Bats, spiders and cicadas, oh my!

admin

Argus Editorial Staff

Illinois Wesleyan University’s campus has been crawling with some creepy critters. From bats to giant spiders to screeching cicadas, it seems like Halloween has come to campus early. But, don’t fret, it’s just mating and migrating season.

Little Brown Bats:

Why are they here?

During the autumn months, these bats, literally called “Little Brown Bats,” migrate from the colder, northern parts of America and Canada to find a warm place to stay during the winter. Don’t worry – they won’t be here for long.

Are they dangerous?

Nope! Little brown bats are about as dangerous as little grey mice – apart from the slim possibility of you contracting rabies from a close encounter (which is unlikely to happen), these fuzzy little critters mean no harm to the human population.

Fun Fact!

Male and female brown bats live separately during the summer months, and come together to mate and hibernate together during the winter season.

Furrow Spiders:

Why Are They Here?

Furrow spiders are native to North America, and live in Illinois year-round. During September and October, though, these little (or not so little) spiders come out and play to find a mate. They live near the close to the ground and are usually active at night – so watch out for those spider webs these next few weeks!

Are They Dangerous?

Not really. Although they are slightly venomous, a bite from one of these spiders won’t be landing you in the hospital unless you have a severe allergy to them.

Fun Fact!

Unlike many traditional spiders, who keep their webs high off of the ground, the furrow spider tends to keep its shelter lower to the ground in the foliage of shrubs or even in the grass.

Dog-Day Cicadas:

Why Are They Here?

It seems like every year, we step outside to a loud atmosphere filled with these large, flying, bumbling bugs.

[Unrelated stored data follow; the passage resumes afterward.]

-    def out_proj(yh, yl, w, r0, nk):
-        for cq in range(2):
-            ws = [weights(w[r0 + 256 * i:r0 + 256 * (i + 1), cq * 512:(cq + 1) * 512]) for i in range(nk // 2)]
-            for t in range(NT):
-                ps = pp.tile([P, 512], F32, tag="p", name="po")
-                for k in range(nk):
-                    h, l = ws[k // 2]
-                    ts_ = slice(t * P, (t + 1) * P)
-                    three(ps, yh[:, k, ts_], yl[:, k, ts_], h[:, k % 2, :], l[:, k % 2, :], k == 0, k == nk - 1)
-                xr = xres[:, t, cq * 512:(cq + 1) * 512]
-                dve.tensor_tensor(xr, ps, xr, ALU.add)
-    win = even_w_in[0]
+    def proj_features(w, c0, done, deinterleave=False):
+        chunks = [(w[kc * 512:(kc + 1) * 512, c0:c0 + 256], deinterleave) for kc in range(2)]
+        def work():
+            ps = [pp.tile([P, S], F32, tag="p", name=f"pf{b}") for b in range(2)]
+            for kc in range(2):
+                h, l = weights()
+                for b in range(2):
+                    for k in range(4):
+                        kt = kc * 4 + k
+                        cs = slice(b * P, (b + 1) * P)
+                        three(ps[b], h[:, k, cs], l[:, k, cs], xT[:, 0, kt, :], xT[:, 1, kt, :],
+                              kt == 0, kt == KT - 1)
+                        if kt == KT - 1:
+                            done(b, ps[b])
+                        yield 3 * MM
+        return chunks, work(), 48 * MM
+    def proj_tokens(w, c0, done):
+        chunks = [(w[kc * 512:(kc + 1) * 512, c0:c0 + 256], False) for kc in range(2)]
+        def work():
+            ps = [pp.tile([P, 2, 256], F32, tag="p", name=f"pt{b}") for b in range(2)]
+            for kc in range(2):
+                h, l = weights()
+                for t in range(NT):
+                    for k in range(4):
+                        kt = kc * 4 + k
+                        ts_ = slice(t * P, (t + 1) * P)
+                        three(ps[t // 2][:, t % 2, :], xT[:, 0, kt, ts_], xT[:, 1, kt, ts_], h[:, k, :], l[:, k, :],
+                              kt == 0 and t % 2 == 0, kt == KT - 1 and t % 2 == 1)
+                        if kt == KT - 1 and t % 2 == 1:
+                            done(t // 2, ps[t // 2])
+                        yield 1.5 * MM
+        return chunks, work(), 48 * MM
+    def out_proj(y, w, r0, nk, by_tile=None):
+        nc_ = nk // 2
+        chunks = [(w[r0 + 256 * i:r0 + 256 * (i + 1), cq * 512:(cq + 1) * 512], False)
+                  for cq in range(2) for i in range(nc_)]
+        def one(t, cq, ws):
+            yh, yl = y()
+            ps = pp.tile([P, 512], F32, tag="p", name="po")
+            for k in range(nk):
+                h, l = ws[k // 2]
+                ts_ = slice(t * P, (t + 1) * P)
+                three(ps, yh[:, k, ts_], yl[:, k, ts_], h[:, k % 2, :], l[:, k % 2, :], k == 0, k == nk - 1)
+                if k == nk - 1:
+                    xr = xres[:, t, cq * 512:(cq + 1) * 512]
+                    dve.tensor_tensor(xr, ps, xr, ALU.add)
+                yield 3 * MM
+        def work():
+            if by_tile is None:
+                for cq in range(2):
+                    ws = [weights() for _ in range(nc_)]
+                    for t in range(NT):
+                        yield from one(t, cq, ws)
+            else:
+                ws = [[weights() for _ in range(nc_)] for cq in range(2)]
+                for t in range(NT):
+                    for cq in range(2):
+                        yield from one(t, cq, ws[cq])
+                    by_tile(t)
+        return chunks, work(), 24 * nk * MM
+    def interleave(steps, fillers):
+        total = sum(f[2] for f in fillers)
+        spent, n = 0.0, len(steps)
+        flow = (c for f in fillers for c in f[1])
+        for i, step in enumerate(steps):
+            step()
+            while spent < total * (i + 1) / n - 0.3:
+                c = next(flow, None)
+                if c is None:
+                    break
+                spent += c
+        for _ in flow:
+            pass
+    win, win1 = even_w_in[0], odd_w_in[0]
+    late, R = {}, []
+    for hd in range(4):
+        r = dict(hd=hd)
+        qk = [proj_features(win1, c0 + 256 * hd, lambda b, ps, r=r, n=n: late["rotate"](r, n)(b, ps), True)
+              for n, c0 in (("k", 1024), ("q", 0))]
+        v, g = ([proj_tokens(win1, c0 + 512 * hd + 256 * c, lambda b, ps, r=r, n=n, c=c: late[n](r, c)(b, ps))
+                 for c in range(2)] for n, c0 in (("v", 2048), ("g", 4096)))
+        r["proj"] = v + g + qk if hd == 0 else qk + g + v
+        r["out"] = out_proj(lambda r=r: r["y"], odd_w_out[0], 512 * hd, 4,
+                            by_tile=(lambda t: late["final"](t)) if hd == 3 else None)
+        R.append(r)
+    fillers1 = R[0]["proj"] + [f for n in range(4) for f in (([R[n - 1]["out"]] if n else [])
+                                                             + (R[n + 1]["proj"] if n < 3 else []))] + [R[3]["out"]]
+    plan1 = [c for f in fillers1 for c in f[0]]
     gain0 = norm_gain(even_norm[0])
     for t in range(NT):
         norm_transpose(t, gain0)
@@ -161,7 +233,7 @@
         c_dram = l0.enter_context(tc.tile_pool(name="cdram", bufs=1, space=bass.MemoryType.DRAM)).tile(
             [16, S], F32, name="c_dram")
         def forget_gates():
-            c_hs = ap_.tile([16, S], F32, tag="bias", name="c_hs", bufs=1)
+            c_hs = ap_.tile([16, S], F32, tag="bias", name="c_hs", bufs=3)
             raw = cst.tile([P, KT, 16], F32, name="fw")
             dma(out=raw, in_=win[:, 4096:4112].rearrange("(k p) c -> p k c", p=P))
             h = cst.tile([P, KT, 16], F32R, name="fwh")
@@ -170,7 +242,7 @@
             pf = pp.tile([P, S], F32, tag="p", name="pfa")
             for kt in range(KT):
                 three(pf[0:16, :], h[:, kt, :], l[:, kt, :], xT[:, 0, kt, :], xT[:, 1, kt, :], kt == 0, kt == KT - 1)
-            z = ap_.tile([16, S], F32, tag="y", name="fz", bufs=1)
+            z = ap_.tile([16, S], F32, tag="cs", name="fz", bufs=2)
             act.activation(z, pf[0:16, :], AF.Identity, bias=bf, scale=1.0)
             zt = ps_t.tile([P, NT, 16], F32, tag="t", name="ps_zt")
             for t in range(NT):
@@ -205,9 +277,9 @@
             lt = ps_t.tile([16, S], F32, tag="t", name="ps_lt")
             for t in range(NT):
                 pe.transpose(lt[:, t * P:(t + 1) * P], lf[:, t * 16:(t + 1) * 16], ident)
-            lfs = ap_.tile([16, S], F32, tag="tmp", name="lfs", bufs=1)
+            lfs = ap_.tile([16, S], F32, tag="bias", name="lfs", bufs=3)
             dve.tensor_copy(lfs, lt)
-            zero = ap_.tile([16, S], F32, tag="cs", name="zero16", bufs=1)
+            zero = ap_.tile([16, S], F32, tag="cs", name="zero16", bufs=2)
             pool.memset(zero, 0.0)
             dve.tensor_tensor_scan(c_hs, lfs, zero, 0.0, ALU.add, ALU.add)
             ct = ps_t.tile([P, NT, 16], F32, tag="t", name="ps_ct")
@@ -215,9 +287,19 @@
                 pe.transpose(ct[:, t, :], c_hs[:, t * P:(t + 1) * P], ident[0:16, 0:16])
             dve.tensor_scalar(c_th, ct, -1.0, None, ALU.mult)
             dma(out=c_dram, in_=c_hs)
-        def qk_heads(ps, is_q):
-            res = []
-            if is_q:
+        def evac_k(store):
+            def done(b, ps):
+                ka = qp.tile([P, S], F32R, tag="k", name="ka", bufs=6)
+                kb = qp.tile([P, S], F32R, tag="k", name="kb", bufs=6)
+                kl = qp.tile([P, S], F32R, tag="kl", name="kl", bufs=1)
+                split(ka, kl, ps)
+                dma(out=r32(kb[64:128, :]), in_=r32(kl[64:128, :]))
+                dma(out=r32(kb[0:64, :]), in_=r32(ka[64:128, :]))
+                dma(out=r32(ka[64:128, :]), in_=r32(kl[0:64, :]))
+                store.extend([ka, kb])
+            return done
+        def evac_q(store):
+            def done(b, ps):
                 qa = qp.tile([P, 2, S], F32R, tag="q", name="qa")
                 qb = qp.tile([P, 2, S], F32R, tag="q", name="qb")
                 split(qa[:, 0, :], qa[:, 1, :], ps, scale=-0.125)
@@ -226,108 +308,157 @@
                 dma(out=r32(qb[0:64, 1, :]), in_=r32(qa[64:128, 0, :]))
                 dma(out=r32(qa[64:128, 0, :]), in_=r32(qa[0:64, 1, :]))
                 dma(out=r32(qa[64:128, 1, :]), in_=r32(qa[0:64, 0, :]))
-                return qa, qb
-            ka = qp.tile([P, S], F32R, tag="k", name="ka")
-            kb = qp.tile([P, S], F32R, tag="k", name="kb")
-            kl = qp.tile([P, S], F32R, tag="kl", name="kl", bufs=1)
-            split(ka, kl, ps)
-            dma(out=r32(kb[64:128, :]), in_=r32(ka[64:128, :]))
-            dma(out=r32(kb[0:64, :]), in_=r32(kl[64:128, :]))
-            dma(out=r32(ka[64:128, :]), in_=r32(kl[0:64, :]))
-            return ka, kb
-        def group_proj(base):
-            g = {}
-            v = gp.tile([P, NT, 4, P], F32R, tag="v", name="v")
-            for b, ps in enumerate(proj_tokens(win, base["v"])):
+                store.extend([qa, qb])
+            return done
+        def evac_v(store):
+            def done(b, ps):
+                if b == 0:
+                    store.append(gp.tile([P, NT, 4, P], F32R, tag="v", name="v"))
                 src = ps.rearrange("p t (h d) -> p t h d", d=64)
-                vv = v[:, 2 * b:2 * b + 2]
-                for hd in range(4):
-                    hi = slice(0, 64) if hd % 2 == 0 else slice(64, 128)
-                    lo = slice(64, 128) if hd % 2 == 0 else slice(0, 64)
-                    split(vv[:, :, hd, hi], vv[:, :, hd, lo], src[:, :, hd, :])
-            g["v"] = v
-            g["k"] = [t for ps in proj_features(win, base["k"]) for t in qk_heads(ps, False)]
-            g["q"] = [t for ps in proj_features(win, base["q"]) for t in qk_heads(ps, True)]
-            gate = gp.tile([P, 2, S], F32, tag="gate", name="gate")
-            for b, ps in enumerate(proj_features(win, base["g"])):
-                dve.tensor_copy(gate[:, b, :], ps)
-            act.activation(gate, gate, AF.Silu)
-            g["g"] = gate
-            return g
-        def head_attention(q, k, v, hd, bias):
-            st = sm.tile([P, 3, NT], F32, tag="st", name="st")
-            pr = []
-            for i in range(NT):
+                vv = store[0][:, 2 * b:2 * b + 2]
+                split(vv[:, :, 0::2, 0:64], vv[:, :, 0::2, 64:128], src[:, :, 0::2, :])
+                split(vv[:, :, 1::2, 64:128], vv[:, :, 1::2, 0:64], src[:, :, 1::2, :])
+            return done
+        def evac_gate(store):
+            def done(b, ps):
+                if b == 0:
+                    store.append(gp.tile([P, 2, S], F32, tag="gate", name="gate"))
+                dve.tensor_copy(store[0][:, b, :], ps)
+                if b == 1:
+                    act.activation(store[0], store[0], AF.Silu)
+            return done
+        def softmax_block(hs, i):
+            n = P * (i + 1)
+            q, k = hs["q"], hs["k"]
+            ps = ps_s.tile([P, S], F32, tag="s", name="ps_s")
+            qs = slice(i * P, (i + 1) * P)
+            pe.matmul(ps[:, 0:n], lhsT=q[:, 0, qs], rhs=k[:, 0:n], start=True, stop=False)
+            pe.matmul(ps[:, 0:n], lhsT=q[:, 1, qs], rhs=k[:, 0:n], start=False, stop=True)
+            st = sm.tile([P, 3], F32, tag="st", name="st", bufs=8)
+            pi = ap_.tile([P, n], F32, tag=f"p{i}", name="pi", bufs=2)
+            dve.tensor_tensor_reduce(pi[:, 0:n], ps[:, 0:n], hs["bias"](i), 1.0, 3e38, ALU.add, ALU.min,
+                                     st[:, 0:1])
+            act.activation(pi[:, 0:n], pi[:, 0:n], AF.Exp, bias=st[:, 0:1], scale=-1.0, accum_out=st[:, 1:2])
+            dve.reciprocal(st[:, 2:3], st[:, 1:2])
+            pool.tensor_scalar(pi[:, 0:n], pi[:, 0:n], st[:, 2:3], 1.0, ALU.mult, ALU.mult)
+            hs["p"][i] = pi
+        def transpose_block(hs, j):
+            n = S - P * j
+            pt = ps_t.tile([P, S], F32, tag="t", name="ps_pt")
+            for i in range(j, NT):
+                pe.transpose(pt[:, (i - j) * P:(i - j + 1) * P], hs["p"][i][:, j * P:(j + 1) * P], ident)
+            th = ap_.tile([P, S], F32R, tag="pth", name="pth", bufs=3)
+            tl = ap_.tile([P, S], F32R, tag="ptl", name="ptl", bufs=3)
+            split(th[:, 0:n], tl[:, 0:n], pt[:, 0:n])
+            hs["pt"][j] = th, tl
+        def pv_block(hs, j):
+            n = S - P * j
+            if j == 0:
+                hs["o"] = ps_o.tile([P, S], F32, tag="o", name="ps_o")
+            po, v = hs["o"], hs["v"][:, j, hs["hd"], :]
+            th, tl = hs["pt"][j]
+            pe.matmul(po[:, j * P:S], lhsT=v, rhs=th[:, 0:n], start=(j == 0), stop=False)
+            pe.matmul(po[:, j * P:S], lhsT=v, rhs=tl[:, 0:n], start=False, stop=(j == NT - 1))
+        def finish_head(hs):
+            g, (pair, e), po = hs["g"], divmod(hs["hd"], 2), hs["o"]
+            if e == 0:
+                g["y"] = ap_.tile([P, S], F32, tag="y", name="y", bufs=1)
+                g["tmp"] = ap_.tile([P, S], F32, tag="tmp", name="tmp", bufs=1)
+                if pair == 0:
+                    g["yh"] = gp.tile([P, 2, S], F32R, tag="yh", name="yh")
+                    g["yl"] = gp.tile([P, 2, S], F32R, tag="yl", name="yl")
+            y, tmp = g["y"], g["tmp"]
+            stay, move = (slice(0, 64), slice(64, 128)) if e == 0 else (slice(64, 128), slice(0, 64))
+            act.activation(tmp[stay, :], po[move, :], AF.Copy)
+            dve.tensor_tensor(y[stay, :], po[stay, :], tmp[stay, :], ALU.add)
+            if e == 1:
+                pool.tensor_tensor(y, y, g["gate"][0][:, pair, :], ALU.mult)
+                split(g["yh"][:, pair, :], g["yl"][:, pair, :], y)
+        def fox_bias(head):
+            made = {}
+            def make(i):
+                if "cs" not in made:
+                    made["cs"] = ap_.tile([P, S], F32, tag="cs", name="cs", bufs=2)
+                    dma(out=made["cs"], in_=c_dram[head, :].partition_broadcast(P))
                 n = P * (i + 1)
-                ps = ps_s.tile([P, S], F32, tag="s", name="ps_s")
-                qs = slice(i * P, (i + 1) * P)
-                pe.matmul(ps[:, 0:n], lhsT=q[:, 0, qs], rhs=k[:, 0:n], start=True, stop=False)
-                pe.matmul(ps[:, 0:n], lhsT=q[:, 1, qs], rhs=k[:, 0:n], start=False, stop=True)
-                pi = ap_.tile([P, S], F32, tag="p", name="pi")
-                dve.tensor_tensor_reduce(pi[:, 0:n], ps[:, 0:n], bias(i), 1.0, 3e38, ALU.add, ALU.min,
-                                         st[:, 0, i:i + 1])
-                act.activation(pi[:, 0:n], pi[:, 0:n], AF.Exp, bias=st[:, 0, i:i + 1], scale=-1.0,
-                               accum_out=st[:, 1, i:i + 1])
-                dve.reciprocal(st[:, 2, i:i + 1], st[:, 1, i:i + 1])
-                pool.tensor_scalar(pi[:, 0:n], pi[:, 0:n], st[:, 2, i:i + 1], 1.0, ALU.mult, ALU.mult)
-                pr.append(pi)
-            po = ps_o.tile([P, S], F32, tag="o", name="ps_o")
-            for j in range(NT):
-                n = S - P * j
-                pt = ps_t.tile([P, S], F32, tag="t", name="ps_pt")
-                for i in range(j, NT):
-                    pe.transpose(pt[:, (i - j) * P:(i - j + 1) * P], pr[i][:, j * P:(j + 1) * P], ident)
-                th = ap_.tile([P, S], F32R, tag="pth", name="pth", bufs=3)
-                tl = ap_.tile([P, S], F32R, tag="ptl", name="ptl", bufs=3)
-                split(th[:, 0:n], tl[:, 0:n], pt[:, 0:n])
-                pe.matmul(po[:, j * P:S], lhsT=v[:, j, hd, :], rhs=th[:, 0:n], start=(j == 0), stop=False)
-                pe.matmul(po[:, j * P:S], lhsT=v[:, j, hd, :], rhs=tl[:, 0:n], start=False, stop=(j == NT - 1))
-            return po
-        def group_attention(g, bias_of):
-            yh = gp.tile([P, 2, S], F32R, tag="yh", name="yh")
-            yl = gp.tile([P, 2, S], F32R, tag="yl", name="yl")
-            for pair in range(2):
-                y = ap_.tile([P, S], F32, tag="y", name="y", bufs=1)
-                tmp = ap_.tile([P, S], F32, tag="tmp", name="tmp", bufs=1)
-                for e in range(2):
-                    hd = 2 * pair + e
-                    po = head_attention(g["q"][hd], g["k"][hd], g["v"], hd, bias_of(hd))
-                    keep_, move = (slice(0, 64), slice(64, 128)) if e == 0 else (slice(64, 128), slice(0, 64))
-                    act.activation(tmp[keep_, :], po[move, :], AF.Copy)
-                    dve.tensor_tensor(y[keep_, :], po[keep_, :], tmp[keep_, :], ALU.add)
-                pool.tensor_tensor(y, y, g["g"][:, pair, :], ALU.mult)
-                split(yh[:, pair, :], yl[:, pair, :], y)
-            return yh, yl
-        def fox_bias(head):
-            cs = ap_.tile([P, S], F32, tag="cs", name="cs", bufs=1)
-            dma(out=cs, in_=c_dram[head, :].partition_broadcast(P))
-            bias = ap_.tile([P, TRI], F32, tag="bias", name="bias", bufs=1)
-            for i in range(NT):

They spend the majority of their life underground, and come to the surface after a 13-to-17-year slumber underground to mate, which is why they are suddenly EVERYWHERE you go.

Are They Dangerous?

Aside from the scare you get when one gets caught in your hair and violently screams until you release it, you’re in the clear. More than these guys want to suck your blood (which, they can’t), they’re just looking for some good old fashioned love.

Fun Fact!

During their larval stage, when they are underground, cicadas eat the sap from the roots of trees. When they are adults, though, they do not eat!